Even more consequential in the long term is the consensus that emerged from the conference around the need for economic growth that delivers both prosperity and environmental benefits. The fact that a consensus was achieved is significant, because it strengthens Africa’s position for the forthcoming COP28 conference in Dubai in November. Furthermore, the admission of the African Union to the G20 means the African voice is getting louder and clearer on the world stage.

Importantly, the summit’s adoption of the Nairobi Declaration, which commits African countries to develop and implement “policies, regulations and incentives aimed at attracting local, regional and global investment in green growth and inclusive economies”, is also a signal that Africa will look for other strategies to support climate action, alongside the $100bn a year promised by developed nations in 2009.

Indeed, the summit was most of all an assertion of African self-determination and specifically the need to mobilise Africa’s domestic private capital in the continent’s climate efforts. Relying on international finance creates a dependency that Africa does not want.

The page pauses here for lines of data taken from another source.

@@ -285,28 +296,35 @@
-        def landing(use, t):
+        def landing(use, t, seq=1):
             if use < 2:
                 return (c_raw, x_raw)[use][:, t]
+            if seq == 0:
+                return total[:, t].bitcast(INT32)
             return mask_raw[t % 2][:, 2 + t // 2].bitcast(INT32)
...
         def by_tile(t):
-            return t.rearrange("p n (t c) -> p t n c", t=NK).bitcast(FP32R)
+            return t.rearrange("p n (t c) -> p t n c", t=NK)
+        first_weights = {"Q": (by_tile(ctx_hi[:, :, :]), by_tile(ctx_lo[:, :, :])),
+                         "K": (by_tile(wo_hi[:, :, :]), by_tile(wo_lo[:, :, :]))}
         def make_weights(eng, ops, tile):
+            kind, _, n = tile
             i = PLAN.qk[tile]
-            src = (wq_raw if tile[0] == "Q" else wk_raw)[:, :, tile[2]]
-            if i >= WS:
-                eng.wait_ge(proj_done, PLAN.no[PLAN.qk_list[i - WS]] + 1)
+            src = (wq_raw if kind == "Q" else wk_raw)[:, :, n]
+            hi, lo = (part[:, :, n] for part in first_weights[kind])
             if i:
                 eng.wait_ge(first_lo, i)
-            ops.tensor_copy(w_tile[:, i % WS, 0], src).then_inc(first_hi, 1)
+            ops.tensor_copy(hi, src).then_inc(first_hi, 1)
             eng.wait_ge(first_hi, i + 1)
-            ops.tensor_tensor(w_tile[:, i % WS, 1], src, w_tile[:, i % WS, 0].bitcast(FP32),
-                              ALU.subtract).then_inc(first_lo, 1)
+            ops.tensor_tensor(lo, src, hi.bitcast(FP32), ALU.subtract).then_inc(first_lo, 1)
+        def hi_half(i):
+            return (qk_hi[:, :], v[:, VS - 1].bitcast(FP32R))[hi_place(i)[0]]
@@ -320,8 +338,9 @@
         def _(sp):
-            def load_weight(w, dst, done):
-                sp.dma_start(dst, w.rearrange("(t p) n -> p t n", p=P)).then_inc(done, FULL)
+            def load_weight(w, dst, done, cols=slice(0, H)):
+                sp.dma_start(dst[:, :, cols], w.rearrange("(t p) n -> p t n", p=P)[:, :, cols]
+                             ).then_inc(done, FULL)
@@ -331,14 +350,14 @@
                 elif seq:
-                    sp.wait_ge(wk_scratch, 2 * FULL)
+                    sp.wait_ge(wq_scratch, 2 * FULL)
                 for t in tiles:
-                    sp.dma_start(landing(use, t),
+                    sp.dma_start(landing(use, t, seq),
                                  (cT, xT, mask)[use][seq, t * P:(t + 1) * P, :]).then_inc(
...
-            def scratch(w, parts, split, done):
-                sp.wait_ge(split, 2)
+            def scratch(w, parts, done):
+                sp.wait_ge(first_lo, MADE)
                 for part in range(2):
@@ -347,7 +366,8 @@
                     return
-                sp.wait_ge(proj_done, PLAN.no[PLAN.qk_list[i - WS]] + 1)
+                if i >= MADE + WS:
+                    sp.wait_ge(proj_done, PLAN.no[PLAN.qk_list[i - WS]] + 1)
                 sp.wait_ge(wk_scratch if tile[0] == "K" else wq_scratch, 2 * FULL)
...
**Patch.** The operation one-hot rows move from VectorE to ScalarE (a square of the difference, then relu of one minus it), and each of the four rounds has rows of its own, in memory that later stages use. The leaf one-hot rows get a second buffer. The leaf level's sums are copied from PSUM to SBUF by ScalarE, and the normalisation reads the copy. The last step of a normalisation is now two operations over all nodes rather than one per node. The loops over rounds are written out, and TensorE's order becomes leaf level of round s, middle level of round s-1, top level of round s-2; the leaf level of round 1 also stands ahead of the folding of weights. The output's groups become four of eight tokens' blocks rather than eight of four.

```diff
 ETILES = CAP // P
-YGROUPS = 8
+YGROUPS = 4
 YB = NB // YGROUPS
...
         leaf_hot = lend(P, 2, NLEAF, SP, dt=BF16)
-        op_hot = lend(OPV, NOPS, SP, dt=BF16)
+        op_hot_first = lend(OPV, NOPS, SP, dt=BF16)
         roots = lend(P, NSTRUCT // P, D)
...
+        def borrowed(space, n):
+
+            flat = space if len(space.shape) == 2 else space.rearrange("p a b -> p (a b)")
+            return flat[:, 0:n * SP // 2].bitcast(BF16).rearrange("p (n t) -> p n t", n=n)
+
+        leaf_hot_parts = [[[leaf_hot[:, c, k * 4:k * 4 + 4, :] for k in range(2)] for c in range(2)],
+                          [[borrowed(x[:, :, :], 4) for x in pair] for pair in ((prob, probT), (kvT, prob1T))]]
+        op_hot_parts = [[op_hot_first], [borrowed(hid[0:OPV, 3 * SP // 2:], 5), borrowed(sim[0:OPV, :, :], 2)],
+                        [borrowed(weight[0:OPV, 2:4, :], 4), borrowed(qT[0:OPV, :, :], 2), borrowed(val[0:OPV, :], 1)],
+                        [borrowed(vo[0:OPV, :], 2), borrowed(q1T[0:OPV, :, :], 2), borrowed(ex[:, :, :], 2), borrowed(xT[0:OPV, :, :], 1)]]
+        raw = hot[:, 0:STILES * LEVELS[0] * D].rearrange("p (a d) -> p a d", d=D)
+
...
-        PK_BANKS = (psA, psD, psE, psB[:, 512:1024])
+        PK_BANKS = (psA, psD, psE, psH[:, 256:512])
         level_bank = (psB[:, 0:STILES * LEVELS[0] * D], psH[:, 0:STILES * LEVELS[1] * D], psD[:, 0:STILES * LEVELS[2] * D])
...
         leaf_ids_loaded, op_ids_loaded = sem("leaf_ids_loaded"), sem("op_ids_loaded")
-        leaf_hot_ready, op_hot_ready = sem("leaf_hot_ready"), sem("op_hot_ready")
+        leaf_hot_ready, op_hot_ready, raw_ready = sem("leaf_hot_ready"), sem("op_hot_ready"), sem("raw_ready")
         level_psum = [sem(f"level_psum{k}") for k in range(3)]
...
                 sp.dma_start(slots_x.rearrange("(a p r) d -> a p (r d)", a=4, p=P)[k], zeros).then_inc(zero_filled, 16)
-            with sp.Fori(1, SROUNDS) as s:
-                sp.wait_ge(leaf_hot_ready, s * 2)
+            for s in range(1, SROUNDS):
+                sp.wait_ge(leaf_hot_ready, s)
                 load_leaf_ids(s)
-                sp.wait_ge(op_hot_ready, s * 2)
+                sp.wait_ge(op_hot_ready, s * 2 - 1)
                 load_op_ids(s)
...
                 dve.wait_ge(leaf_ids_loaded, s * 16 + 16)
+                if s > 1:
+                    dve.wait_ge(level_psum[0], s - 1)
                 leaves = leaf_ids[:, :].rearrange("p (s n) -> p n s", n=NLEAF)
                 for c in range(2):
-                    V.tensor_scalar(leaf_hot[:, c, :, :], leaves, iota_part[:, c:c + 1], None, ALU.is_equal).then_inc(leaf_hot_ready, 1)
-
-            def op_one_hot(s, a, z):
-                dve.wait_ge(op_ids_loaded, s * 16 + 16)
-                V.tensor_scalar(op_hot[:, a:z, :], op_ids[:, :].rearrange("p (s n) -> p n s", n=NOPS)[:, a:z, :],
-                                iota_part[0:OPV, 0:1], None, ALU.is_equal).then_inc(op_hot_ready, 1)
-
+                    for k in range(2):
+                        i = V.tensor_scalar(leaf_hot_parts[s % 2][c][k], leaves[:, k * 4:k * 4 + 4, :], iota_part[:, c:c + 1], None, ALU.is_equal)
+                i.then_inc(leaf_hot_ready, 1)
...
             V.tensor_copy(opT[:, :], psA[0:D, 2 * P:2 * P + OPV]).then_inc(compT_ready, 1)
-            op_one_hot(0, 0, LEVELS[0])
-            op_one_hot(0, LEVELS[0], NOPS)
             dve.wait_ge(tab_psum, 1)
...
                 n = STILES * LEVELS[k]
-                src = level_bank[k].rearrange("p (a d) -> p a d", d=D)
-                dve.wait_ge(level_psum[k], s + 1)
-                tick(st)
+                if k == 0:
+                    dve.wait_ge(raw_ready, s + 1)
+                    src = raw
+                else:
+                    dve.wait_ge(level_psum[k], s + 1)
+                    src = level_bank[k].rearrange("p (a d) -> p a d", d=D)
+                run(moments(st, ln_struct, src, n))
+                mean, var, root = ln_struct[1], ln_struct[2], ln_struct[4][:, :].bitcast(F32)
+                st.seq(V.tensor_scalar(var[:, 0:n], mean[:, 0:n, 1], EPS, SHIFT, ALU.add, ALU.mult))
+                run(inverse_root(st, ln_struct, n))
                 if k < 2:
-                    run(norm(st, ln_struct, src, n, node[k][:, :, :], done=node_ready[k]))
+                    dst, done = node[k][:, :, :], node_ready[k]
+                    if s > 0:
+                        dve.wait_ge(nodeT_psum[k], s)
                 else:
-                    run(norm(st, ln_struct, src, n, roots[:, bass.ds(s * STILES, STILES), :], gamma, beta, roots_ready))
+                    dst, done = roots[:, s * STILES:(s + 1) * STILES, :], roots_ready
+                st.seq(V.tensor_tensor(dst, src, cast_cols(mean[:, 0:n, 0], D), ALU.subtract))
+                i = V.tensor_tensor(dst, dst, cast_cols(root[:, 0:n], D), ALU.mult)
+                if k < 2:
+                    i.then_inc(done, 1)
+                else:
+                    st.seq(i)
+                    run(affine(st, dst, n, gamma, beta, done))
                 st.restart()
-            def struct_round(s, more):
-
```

Put simply, Africa has determined that its own resources must be channelled, supported by a financial market architecture which ensures that states can absorb climate finance effectively, distributing it where it is most needed.

But if it is to do this, the current situation – in which less than 0.5% of domestic institutional assets under management are invested in alternative assets – cannot continue. As was argued powerfully at the launch of the Pan-African Fund Managers’ Association at the beginning of the summit, we need to think about how we can put in place not only the policy and regulatory incentives but also the instruments and the financial architecture to drive much more of the$1.4tn of institutional capital in Africa towards climate and nature-positive projects.

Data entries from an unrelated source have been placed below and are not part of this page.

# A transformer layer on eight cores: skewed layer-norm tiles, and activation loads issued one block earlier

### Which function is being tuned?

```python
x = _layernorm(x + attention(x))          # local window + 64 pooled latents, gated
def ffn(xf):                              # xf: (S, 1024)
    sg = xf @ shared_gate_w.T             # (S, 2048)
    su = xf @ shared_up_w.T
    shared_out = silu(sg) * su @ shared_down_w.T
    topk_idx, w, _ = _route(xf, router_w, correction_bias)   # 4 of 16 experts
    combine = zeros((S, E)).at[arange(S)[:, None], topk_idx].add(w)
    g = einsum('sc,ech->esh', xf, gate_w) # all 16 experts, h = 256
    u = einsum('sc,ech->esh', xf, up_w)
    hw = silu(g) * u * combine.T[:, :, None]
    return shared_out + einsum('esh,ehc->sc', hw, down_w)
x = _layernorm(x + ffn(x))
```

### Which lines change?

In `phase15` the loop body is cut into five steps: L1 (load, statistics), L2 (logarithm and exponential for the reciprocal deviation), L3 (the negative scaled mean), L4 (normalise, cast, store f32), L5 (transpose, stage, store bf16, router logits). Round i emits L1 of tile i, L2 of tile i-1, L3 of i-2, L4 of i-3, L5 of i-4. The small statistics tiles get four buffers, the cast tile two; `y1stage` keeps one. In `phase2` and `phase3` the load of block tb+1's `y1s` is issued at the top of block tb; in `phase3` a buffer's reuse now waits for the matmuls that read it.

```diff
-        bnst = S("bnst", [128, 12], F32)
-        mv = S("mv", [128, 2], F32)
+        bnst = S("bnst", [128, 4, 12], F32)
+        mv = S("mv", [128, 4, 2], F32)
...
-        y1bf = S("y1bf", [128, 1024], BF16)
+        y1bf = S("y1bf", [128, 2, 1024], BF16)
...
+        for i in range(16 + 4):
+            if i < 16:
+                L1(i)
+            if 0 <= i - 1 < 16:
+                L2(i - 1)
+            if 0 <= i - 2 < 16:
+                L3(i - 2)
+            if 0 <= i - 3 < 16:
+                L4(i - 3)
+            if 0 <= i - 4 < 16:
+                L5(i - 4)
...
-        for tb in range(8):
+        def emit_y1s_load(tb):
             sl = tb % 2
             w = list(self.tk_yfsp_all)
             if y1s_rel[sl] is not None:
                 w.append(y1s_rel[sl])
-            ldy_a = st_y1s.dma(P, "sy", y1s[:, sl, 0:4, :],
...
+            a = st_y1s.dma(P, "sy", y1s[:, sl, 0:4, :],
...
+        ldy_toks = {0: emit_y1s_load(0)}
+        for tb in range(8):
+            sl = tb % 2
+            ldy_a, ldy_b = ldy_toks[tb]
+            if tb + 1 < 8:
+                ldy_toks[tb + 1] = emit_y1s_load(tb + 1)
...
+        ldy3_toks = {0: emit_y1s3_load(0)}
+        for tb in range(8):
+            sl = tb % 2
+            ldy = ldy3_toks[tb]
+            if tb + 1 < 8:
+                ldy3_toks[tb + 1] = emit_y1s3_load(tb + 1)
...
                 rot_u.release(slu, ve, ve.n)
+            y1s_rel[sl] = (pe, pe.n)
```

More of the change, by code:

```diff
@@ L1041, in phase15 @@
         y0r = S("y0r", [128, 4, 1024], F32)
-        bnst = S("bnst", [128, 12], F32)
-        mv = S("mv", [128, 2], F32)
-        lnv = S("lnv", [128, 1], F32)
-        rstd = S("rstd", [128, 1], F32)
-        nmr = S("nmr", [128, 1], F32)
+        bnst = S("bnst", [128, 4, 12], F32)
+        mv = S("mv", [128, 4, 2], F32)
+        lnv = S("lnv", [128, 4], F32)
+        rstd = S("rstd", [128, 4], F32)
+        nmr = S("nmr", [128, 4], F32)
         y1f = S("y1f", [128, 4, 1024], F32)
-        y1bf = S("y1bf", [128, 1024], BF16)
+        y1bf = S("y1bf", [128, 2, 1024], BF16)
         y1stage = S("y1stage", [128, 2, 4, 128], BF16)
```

Crucially, this will mean more use of de-risking strategies such as credit guarantees to persuade pension funds to de-emphasise the easy but less safe option of government securities and to invest in green assets. It will also require sources of donor and philanthropic capital to step up their support for project development, for example through the use of challenge funds or by investing in intermediaries that are closer to the market as a way of reaching the more innovative start-ups and entrepreneurs who will drive the new green economy.

[Current] global prudential regulations can make it economically impossible for large institutional investors to allocate capital to African projects.

Moreover, the summit underlined an important issue that has seen Africa’s financing needs neglected, namely the need for reform of the global prudential regulations, which can make it economically impossible for large institutional investors to allocate capital to African projects. There should be a global review of these constraints, perhaps led by the G20.

Even with such reforms, African governments, many of which are battling with high levels of debt, will need to be both agile and visionary if they are to compete at a time when the world’s biggest economies are offering big incentives to attract green investment. Though deeply political, carbon taxes could be one way to go, but would need to be sensitively introduced. Other green fiscal incentives, balancing out tax breaks for green investment by removing subsidies for dirty industries, are also essential for governments to be able to direct their economies towards a greener future.

The UN Framework Convention on Climate Change has just released its first global stocktake report, highlighting yet again that, despite a major global effort, progress since the Paris Agreement has been inadequate. The report recommends greater commitment to transformation across all sectors and recognises the need for more access to climate finance for developing countries in line with the key recommendations from the Nairobi Summit.

If we get this right, the prize is very significant and the message from the summit is that Africa will not wait. Instead, it is determined to grab the opportunities of a new green growth pathway now, as are an increasing number of investors, and that has to be good for us all.